:: Records supplied ::

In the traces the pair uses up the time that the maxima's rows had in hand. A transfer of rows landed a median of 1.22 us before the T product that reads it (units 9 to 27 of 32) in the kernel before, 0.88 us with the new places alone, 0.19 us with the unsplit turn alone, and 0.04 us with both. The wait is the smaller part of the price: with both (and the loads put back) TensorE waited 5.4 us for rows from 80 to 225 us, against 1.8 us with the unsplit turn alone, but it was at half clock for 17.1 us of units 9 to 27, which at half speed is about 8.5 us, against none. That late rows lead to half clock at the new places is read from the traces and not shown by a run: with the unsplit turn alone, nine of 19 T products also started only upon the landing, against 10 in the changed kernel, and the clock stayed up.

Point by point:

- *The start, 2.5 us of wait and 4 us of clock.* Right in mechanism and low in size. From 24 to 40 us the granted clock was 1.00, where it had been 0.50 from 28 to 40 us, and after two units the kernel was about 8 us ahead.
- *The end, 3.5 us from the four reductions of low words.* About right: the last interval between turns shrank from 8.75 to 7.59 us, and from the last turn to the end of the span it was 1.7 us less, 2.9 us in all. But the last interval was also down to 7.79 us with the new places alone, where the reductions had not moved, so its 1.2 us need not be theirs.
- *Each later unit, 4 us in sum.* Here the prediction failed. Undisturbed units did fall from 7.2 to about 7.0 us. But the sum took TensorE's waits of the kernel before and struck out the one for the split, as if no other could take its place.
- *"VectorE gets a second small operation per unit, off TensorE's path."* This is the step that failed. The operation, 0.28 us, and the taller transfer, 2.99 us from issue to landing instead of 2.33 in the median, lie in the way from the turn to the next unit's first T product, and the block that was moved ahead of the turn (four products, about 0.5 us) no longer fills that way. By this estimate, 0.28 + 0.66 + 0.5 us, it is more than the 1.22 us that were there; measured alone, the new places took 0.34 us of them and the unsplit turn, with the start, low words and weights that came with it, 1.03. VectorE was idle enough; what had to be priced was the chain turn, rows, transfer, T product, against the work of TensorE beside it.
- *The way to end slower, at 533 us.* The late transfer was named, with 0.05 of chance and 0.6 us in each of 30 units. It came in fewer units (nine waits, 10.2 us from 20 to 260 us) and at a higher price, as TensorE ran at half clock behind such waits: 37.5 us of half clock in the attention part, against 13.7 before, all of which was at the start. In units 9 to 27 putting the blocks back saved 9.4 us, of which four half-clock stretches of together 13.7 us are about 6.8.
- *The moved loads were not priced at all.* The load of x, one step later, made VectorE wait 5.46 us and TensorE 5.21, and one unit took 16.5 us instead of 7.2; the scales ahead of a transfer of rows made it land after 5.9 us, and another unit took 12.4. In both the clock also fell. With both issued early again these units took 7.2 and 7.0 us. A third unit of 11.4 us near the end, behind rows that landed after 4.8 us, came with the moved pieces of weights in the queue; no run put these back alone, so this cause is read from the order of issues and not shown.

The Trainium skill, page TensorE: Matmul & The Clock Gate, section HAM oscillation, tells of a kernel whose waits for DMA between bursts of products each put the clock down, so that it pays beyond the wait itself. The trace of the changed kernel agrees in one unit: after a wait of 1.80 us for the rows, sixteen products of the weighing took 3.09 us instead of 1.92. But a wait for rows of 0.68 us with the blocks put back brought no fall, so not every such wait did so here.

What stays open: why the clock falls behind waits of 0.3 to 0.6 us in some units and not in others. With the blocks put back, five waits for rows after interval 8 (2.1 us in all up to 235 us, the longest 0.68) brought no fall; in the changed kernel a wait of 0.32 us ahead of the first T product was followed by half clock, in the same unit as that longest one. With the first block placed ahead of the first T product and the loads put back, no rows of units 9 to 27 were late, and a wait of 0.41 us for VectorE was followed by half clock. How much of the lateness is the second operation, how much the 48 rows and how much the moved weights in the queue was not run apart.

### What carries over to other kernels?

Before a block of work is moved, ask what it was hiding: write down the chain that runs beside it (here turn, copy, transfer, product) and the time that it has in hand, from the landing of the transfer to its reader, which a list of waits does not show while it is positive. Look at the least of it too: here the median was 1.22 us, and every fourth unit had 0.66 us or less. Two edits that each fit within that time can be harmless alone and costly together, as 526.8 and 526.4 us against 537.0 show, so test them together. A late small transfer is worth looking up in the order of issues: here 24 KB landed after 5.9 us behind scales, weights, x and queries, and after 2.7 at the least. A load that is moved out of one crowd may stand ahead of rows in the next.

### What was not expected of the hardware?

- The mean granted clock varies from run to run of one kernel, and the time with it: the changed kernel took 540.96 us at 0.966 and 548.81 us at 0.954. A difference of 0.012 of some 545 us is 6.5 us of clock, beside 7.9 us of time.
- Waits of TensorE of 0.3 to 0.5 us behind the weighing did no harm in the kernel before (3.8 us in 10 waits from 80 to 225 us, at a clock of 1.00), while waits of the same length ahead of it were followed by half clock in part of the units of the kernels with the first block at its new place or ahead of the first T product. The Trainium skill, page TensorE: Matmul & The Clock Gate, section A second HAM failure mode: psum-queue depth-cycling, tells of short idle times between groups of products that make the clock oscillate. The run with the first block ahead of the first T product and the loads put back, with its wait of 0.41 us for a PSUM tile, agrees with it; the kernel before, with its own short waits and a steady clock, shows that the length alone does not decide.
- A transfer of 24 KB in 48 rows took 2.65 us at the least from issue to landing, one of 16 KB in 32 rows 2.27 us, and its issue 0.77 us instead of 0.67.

:::

What is being asked |
A single number is the whole answer: the number of lines in the entries that include "scales".

Response |
2